Manufacturing Electrostatic Chucks via Ceramic 3D Printing: Formulation of Photopolymer Resin and Simulation-driven Structural Optimization

The electrostatic chuck is utilized to hold objects such as silicon wafers and LCDs securely. As advancements in related industries continue, research interest in electrostatic chucks is on the rise. Traditional manufacturing processes for these chucks primarily rely on APS (atmospheric plasma spraying) coating, a method that poses limitations in shape flexibility and consumes high energy. To overcome these challenges, this study introduces a method employing photopolymerization 3D printing, which combines ceramics with photopolymer resins. This 3D printing technology stands out for its exceptional precision and rapid production speeds. By integrating ceramic composite resin, it not only allows for the emulation of the physical properties of various ceramic materials but also vastly enhances design flexibility. To produce a ceramic composite resin tailored for photopolymerization 3D printing, a photopolymerization resin was formulated using two monomers: 1,6 hexanediol diacrylate (HDDA) and Trimethylpropane triacrylate (TMPTA).

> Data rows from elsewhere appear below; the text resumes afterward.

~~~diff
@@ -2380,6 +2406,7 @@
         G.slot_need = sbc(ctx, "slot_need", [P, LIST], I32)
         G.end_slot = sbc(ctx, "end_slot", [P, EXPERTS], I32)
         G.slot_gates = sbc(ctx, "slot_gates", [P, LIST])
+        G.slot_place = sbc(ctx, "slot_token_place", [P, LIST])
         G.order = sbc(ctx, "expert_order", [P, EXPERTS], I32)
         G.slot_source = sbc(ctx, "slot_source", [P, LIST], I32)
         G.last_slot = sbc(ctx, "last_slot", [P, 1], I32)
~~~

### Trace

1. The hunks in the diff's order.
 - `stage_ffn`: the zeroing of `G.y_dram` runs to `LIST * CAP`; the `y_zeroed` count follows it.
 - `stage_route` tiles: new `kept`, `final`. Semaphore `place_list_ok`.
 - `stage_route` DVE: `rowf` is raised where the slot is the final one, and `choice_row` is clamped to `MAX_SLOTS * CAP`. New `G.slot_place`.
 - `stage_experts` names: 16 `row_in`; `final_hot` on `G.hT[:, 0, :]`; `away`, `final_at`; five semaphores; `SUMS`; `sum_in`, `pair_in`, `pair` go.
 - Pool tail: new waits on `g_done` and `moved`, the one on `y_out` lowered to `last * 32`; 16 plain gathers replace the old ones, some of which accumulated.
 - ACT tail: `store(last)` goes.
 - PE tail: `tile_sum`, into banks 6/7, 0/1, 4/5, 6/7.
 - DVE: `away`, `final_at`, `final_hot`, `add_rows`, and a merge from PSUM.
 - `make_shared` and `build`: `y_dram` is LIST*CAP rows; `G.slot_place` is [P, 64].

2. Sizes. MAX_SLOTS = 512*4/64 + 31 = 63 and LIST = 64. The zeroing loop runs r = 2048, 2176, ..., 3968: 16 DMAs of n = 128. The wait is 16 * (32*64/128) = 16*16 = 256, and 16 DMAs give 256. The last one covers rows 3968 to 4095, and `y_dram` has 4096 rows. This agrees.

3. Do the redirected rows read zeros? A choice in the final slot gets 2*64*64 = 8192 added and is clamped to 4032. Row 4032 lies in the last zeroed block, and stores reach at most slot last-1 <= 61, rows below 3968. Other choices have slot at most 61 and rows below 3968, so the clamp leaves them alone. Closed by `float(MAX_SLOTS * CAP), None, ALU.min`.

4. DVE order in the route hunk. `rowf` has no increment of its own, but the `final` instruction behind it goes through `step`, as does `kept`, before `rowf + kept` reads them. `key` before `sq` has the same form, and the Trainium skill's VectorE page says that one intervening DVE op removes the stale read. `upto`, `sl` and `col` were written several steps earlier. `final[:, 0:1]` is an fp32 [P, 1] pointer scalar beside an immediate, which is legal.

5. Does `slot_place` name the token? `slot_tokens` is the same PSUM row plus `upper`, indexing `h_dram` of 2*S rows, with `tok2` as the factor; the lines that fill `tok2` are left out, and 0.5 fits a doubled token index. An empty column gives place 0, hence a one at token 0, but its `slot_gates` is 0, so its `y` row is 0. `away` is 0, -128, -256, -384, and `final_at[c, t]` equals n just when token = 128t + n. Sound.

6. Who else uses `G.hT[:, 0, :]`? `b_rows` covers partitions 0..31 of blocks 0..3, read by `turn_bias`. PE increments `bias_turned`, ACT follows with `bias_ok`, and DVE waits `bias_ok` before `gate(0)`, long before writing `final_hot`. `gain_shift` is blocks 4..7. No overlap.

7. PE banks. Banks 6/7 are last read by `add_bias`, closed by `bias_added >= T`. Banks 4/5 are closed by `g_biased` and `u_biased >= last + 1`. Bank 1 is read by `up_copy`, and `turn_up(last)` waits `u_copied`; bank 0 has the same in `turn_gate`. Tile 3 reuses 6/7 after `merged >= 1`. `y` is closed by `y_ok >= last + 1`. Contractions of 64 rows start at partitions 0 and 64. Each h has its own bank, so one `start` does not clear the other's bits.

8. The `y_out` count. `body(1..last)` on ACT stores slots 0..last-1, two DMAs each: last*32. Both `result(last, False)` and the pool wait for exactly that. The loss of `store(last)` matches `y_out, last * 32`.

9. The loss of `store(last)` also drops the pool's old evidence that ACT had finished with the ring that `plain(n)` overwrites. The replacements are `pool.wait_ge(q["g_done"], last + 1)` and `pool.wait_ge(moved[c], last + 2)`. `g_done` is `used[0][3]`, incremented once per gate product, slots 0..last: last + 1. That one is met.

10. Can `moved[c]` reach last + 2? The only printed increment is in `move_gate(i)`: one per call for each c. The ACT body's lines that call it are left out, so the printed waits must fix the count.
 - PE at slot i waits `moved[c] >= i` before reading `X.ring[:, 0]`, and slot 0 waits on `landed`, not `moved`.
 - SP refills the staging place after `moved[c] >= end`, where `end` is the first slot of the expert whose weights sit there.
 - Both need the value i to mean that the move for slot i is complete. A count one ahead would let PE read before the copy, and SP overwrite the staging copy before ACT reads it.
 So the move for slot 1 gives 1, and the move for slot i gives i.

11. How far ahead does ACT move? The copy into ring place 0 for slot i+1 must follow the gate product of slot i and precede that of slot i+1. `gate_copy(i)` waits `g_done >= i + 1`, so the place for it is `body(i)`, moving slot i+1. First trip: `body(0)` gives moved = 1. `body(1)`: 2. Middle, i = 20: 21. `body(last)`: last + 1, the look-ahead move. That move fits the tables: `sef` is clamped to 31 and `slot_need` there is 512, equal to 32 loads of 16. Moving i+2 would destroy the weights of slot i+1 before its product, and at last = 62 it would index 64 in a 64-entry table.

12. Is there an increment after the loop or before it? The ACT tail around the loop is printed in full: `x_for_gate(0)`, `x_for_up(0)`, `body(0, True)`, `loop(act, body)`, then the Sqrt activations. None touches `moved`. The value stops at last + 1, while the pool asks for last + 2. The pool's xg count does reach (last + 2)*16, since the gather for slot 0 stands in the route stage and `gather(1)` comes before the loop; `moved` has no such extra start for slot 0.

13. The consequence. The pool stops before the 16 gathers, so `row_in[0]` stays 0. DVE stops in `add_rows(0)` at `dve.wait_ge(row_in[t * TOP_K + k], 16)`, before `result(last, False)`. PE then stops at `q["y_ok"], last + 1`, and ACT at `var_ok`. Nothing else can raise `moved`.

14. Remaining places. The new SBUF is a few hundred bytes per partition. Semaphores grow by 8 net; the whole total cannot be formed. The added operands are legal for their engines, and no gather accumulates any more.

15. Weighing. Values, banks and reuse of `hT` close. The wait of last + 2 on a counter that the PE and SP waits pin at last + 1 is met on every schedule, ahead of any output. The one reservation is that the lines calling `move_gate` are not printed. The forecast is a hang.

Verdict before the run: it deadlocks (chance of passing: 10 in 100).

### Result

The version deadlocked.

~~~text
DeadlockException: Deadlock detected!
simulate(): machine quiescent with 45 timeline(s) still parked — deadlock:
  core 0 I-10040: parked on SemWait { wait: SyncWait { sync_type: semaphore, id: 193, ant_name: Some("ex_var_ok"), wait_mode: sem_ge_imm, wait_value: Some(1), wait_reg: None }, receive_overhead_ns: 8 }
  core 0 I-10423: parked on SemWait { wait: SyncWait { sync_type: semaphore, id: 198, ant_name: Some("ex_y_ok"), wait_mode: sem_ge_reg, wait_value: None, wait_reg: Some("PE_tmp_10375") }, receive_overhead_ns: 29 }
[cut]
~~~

The resin's printing attributes and performance were assessed by monitoring the curing properties in response to varying monomer ratios. Following this, BaTiO3 (BTO) powder was added in concentrations ranging from 0 to 30 vol.% to the best-performing resin to create a high dielectric constant BTO photopolymerization resin. To determine the optimal wavelength by evaluating the printability of the manufactured resin according to the optical characteristics of BTO, the curing characteristic behavior was analyzed according to the changes in the three wavelength bands of 385nm, 405nm, and 415nm. The dielectric properties of the 3D-printed BTO composite layers were evaluated to optimize the BTO content for peak dielectric performance, emphasizing both a high dielectric constant and breakdown strength. Based on this material insight, bipolar-type electrostatic chuck models were designed. Their structural optimization and corresponding chucking performance were enhanced using finite element analysis through COMSOL. In this study, by applying ceramic composite resin to photopolymerized 3D printing technology, we were able to fabricate electrostatic chucks with exceptional chucking performance through 3D ceramic printing.